Berkaitan dengan harta Qarun, Allah l berfirman, “Dan kami berikan kepadanya perbendaharaan harta yang begitu banyak dimana kunci-kuncinya sungguh berat dipikul oleh sejumlah orang yang kuat.” [Q.S. Al-Qashash:76]. Inilah Qarun, hartanya yang sedemikian melimpah hingga banyak kunci yang ia buat untuk menjaganya. Akan tetapi, harta Qarun adalah harta yang tidak disyukuri. Harta tersebut yang menyebabkan kebinasaannya ketika ia berbuat aniaya dengannya. Satu hal yang harus dicamkan setiap pribadi muslim di saat ia sedang mencari harta, ia haruslah senantiara sadar bahwa setiap harta yang ia miliki sejatinya adalah titipan dari Dzat Yang Maha Memberi agar kita tepat dalam menyalurkannya. Dan pasti di hari kiamat kelak kita akan diminta pertanggungjawaban. Carilah harta selama ia yakin ia mampu membelanjakannya pada apa yang diridhai oleh Dzat Yang menitipkannya. Adalah Allah l telah memberikan bimbingan kepada hamba-Nya dalam mencari harta dan membelanjakannya. Allah l berfirman, “[Hari kebangkitan adalah] hari yang tidak berguna harta kekayaan dan anak keturunan” [Q.S. Asy-Syu’ara’:88] di hari kiamat harta kekayaan sama sekali tidak bermanfaat sebesar apapun jumlahnya.

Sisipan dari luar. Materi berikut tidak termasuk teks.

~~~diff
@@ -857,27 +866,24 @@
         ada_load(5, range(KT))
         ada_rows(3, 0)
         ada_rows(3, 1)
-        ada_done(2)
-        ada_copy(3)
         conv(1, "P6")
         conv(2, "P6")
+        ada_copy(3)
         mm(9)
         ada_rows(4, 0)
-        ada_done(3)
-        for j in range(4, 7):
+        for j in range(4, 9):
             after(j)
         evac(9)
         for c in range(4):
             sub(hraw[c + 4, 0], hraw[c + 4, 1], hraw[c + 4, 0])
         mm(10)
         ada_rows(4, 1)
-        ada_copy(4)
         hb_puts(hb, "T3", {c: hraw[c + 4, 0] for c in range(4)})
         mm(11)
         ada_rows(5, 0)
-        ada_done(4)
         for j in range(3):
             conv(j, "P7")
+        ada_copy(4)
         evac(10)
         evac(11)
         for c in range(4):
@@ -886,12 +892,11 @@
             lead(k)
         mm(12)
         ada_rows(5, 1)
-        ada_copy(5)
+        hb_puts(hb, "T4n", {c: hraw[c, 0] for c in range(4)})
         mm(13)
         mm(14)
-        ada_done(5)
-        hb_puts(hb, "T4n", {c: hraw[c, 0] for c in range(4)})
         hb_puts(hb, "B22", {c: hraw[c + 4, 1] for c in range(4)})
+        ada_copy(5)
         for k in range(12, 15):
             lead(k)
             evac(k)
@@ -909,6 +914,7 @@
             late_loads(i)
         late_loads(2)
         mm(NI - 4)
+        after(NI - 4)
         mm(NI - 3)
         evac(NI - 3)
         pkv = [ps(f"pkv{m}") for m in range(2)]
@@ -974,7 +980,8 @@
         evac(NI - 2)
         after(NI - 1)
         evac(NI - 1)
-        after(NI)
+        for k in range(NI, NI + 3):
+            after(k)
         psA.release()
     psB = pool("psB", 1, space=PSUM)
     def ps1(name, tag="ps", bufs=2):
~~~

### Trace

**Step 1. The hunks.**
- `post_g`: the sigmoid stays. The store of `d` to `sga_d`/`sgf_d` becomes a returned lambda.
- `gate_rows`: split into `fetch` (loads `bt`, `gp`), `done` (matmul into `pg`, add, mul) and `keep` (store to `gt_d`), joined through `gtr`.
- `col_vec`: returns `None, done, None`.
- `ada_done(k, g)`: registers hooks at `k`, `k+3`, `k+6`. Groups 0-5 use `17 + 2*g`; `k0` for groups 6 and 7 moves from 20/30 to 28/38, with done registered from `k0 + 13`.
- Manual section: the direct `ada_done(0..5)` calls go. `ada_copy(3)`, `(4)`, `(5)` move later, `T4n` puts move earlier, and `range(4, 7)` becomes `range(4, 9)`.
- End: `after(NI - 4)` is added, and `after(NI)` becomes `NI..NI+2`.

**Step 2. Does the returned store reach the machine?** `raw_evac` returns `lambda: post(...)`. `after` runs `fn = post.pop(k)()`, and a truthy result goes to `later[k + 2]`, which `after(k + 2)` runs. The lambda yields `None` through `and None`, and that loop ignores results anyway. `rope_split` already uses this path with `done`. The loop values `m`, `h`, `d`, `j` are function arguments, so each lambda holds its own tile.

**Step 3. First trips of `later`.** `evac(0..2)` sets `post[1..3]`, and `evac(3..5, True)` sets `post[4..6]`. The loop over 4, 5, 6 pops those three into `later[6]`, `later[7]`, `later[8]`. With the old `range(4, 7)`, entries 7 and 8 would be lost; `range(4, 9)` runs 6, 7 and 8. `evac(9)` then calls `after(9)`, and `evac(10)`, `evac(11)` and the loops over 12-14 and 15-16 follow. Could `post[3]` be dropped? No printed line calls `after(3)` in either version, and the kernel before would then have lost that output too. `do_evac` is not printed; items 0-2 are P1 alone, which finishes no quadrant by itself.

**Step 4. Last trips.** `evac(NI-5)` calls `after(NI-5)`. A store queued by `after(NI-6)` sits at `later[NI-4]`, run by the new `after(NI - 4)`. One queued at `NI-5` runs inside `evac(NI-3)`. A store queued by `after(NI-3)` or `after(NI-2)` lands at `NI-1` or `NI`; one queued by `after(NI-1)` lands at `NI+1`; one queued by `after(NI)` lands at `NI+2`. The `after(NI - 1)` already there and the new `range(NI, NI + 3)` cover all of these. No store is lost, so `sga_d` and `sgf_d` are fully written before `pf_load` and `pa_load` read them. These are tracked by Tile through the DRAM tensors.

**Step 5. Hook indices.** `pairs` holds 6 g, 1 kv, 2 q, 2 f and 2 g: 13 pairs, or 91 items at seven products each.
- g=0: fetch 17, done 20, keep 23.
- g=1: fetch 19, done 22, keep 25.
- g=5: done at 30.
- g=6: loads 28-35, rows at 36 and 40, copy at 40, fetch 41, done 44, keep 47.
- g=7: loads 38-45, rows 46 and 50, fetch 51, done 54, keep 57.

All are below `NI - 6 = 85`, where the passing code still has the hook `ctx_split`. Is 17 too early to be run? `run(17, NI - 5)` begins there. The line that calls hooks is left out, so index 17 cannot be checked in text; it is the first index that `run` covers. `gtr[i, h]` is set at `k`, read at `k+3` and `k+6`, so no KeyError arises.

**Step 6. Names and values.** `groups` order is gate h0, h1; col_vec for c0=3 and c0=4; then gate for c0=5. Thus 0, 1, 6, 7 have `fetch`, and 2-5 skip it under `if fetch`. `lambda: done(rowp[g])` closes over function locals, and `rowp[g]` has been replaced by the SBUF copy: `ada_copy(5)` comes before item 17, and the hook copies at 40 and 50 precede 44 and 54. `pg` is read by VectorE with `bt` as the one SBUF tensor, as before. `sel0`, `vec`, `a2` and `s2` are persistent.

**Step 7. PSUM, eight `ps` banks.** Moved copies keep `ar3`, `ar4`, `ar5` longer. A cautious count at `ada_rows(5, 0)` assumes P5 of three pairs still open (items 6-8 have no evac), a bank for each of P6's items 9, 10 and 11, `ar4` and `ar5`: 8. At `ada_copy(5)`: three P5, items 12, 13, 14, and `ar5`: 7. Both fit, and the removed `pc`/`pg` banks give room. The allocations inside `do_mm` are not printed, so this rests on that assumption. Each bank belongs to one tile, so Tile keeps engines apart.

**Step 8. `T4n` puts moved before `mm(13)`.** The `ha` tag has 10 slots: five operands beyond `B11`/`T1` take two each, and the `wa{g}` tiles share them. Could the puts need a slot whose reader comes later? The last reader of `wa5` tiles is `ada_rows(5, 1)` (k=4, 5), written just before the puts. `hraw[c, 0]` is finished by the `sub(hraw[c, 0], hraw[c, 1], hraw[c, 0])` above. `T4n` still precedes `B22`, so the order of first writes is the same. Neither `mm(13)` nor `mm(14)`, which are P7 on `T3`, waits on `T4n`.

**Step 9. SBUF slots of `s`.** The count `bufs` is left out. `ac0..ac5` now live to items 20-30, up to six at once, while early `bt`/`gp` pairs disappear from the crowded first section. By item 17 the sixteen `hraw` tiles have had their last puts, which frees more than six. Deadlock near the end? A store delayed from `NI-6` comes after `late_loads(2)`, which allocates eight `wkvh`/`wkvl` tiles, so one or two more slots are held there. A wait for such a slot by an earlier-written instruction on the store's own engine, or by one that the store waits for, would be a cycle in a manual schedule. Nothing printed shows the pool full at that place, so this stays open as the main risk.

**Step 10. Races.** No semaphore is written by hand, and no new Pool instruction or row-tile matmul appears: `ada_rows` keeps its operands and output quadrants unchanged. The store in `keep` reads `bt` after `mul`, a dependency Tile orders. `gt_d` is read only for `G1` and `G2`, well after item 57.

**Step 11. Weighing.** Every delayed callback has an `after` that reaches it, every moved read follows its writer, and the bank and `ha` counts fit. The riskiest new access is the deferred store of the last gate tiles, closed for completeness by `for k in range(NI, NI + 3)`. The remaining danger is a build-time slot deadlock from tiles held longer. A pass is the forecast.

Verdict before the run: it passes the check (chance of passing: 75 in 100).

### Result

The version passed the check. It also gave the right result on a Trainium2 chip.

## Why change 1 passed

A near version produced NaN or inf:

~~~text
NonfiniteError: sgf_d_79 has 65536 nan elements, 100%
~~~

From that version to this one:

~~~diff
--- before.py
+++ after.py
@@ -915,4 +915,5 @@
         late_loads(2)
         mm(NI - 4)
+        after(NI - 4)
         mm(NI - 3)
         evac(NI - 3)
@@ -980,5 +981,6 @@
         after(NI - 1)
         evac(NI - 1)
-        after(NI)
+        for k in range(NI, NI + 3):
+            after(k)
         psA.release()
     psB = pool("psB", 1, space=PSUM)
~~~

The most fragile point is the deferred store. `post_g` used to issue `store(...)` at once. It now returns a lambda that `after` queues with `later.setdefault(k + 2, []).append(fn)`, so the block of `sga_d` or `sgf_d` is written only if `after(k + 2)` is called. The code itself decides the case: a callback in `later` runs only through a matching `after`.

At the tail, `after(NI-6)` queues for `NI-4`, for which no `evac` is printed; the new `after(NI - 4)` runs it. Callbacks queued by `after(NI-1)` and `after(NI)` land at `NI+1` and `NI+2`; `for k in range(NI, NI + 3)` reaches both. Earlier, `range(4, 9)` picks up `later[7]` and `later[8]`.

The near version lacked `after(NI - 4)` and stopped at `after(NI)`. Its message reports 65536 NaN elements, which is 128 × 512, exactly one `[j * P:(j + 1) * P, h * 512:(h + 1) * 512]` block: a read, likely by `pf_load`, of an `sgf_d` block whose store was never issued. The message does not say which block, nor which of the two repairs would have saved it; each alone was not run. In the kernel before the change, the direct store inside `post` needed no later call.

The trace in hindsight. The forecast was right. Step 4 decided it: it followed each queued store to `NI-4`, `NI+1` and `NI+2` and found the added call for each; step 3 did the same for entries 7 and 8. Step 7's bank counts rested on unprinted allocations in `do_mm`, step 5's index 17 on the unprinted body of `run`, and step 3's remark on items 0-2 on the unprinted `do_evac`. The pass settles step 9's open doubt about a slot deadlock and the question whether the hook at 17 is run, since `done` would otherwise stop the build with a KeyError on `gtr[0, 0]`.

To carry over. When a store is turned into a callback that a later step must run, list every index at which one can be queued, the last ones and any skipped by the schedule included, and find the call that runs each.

Tidak dapat dipakai untuk menyuap, menebus atau mengeluarkan pemiliknya dari penjara adzab.
Melihat tingkah Qarun yang demikian, maka kaumnya menasehatinya, “Janganlah engkau merasa bangga (dengan harta yang kau miliki itu), sesungguhnya Allah tidak menyukai orang-orang yang suka membanggakan diri. Carilah negeri akhirat dengan apa yang Allah anugerahkan kepadamu. Janganlah kamu lupakan bagianmu di dunia ini. Berbuat baiklah kepada orang lain seperti halnya Allah telah berbuat baik kepadamu. Janganlah engkau berbuat kerusakan di muka bumi ini. Sesungguhnya Allah tidak menyukai orang-orang yang suka berbuat kerusakan.” [Q.S. Al-Qashash: 76-77]. Nasehat yang benar-benar berharga bagi Qarun dan siapapun yang setipe dengannya. Diawali dengan teguran untuk tidak berbangga diri. Karena berawal dari sikap tersebut, maka sikap-sikap tercela lainnya akan menyertai. Apakan itu sombong, bakhil atau pelit, merendahkan orang lain bahkan mampu menjerumuskan pemiliknya untuk menolak kebenaran dan sederet sifat buruk lainnya. Di dalam surat Saba`, Allah l menceritakan,   “Dan tidaklah kami utus seorang pemberi peringatan pada suatu negeri melainkan orang-orang kaya dinegeri tersebut berkata ‘Sesungguhnya kami mengingkari apa yang kalian ajarkan, Kami lebih banyak harta dan anaknya daripada kalian, tidak mungkin kami akan diadzab” [Q.S. Saba’: 35] Perhatikanlah, mereka menolak mentah-mentah kebenaran disebabkan perasaan bangga diri atas kekayaan yang mereka miliki.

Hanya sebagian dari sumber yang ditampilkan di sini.